» **TASK DETAILS**: Show all lines from the data that include the word "chance".

EXTRACTED DATA START

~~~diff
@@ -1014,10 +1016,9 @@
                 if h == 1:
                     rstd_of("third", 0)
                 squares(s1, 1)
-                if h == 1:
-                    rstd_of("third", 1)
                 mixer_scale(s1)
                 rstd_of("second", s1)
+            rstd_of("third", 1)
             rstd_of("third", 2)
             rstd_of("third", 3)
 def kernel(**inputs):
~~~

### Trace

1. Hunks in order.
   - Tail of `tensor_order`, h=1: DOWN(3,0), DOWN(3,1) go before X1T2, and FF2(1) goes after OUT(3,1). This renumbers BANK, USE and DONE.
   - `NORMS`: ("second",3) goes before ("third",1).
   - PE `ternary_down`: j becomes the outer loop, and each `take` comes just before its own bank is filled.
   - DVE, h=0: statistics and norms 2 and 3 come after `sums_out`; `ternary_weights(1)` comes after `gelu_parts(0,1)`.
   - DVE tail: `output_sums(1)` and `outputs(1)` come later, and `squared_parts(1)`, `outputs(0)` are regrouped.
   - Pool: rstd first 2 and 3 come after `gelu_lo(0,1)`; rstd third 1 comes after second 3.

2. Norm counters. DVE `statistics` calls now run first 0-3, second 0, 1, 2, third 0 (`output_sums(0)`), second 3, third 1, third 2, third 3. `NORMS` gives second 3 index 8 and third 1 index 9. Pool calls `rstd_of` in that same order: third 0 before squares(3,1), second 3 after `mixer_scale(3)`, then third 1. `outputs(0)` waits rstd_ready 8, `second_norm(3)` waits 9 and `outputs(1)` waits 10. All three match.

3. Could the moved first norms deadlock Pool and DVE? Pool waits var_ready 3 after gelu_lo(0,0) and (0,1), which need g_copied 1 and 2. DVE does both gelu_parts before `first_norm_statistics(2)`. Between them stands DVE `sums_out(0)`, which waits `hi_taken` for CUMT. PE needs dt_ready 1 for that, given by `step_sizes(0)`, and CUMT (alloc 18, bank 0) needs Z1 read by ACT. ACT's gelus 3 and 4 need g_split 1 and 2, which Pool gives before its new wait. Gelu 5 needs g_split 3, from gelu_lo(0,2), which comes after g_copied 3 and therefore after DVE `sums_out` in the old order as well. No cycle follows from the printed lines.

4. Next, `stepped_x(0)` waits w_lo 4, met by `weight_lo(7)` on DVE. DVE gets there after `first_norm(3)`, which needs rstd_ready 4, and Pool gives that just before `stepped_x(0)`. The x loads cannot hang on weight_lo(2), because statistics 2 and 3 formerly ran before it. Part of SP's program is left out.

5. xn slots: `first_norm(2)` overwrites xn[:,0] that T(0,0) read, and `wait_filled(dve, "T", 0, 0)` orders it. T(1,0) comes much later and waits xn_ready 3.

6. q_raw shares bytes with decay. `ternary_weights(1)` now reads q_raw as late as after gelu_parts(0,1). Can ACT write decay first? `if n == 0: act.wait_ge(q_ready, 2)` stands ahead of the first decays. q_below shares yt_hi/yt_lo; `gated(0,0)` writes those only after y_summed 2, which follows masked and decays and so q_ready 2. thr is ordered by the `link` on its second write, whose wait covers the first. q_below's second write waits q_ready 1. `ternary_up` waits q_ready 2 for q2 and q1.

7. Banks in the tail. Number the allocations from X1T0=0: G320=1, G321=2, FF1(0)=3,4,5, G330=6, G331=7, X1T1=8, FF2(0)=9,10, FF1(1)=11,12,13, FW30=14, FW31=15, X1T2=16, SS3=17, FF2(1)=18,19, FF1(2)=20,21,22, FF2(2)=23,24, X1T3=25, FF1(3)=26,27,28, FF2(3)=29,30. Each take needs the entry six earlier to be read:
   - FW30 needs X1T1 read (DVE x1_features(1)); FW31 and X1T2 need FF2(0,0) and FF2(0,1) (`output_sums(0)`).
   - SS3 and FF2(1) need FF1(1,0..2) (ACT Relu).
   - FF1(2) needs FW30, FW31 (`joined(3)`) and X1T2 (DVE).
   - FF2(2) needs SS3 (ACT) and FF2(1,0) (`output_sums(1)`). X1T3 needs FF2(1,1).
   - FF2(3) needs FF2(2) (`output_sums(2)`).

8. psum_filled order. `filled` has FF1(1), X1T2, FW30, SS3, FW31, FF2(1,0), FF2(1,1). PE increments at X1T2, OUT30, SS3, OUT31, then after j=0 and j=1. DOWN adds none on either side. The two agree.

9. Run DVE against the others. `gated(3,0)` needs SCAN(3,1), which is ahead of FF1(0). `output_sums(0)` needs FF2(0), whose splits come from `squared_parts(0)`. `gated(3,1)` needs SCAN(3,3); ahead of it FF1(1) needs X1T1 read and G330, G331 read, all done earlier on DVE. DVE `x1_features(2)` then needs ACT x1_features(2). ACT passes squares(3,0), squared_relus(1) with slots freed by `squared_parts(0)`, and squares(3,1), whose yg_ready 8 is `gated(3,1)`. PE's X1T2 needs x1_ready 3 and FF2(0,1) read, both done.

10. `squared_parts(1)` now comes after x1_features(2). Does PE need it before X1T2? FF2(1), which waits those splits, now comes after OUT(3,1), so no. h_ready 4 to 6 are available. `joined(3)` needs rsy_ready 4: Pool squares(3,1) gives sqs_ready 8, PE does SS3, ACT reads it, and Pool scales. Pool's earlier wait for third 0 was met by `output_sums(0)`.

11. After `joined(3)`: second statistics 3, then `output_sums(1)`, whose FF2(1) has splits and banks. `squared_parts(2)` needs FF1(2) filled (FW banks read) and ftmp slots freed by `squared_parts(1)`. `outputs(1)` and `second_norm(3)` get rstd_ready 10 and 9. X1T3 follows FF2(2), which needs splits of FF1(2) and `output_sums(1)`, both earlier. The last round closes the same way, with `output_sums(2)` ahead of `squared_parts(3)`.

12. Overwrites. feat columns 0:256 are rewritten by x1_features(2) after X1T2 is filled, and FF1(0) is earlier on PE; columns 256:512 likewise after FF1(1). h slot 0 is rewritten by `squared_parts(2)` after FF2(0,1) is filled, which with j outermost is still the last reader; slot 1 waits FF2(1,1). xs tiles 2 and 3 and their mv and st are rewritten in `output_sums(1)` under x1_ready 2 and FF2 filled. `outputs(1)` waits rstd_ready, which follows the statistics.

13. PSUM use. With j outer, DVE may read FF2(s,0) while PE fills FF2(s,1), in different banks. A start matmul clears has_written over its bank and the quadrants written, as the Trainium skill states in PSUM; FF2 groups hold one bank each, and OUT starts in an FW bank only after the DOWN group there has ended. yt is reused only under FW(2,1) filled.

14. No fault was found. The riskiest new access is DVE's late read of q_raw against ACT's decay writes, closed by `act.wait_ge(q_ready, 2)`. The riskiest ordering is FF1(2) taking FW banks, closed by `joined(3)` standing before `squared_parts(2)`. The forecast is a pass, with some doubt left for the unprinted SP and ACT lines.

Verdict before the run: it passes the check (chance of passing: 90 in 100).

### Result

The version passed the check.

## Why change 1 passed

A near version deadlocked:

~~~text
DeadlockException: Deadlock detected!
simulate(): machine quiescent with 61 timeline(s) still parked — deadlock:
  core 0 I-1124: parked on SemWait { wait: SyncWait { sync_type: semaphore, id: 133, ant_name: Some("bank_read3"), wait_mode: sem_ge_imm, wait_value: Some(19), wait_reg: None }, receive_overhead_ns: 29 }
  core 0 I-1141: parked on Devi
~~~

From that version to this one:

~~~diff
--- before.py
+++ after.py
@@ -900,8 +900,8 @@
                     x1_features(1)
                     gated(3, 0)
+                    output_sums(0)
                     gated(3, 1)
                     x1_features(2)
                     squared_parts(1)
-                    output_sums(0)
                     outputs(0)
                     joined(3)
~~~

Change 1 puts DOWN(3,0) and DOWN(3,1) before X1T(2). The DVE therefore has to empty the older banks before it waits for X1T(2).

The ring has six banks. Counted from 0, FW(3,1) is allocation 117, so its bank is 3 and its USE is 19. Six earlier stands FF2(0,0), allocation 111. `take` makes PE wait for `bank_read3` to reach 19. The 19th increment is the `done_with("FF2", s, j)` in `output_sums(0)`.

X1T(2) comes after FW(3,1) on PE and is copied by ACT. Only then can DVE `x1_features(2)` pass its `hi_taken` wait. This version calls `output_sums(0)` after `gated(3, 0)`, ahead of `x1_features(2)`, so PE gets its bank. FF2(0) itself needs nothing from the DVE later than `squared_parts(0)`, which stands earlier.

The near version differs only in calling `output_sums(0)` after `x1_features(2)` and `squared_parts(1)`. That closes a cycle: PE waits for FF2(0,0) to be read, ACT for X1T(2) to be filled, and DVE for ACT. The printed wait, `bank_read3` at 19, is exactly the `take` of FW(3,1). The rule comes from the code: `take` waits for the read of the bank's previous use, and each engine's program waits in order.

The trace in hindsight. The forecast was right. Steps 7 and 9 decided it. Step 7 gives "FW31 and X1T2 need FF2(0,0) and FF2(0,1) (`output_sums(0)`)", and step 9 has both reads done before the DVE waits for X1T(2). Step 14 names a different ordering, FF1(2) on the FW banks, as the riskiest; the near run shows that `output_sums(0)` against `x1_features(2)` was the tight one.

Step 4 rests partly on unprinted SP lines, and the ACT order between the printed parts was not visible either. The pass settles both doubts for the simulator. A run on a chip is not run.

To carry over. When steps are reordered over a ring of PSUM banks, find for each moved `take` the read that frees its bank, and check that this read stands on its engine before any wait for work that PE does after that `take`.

EXTRACTED DATA END
EXTRACTED DATA START

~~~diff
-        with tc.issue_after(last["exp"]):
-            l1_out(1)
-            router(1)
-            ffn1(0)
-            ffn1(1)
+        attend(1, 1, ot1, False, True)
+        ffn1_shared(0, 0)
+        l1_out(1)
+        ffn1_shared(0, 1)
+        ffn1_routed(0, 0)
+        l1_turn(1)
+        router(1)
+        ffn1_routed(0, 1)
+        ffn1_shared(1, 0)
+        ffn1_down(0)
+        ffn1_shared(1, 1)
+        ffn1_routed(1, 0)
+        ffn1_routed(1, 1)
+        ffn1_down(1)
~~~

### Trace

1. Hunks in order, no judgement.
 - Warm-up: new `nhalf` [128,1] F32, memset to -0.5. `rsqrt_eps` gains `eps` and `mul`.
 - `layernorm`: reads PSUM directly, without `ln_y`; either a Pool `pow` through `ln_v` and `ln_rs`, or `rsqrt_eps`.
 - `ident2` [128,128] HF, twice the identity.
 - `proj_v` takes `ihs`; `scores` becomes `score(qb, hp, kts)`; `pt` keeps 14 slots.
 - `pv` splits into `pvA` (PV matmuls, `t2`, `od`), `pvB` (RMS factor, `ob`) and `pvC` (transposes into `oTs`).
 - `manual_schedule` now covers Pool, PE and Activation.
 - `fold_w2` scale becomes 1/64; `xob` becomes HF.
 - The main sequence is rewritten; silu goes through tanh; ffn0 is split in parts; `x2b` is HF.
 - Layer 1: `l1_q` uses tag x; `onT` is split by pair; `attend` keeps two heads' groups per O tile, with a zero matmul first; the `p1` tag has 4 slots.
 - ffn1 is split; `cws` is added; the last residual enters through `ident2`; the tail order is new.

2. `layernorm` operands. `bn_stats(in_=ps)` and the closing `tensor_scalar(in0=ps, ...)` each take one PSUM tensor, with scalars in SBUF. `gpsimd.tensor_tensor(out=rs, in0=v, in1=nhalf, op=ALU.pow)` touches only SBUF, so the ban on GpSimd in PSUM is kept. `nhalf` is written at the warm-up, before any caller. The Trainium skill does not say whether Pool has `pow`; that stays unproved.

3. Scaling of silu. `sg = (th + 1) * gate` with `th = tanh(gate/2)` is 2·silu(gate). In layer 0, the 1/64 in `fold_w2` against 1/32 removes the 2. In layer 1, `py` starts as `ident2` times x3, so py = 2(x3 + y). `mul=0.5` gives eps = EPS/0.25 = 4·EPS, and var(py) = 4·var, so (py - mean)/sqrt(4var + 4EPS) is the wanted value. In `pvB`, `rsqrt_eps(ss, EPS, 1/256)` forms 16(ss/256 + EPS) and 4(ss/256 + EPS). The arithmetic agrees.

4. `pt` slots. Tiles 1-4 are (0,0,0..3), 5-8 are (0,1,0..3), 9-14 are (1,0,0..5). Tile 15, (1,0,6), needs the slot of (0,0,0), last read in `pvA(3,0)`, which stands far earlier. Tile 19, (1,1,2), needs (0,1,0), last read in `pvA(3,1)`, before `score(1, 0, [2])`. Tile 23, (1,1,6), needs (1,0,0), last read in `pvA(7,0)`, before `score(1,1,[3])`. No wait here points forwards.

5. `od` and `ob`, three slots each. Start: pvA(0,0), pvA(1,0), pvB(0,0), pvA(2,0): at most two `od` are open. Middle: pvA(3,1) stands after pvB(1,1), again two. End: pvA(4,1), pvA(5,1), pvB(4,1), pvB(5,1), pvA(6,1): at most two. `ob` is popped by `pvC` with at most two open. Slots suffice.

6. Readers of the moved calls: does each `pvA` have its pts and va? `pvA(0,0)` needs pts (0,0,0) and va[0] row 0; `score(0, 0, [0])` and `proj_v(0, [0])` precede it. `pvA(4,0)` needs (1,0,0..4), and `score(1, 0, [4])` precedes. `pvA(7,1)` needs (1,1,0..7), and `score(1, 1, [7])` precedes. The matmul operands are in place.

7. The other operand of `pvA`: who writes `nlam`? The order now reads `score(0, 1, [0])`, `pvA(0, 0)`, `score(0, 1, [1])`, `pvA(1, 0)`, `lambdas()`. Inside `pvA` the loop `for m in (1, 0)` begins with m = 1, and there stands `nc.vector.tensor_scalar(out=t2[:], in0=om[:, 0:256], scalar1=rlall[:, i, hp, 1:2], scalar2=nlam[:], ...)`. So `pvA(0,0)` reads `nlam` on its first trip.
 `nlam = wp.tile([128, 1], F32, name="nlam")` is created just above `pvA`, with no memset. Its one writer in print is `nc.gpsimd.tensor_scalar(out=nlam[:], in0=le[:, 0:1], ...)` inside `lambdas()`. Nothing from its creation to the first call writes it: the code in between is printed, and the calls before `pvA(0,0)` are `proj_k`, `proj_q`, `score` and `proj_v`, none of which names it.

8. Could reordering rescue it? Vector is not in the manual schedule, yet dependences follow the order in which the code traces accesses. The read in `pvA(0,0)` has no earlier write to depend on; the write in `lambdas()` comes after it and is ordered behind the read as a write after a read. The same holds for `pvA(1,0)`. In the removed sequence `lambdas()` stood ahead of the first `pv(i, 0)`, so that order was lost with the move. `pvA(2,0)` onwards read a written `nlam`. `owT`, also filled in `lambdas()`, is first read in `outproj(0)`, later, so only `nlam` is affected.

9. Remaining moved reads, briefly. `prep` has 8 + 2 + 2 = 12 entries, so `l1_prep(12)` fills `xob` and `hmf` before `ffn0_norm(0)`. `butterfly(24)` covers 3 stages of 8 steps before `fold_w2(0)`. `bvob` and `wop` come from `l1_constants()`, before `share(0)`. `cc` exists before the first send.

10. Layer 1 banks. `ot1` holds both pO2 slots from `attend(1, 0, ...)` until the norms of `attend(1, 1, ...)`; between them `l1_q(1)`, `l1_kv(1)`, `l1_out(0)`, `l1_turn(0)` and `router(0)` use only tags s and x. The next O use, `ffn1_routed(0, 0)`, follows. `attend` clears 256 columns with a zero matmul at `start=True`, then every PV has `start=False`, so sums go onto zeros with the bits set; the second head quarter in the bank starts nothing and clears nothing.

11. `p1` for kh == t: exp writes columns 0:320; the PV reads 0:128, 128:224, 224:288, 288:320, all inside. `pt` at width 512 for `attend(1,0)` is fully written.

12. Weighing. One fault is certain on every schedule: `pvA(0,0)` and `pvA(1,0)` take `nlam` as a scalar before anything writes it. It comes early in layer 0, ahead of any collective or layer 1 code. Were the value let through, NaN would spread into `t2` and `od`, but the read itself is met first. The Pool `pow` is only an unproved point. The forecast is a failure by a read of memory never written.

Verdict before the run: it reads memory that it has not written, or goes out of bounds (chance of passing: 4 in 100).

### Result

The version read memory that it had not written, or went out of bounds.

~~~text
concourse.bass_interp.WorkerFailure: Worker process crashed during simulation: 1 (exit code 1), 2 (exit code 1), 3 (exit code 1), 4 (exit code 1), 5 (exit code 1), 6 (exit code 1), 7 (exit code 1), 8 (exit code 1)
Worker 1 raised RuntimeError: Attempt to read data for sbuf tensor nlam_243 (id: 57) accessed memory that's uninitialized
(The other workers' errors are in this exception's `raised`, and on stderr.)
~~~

EXTRACTED DATA END

» **RESPONSE AREA**:
Verdict before the run: it passes the check (chance of passing: 90 in 100).
Verdict before the run: it reads memory that it has not written, or goes out of bounds (chance of passing: 4 in 100).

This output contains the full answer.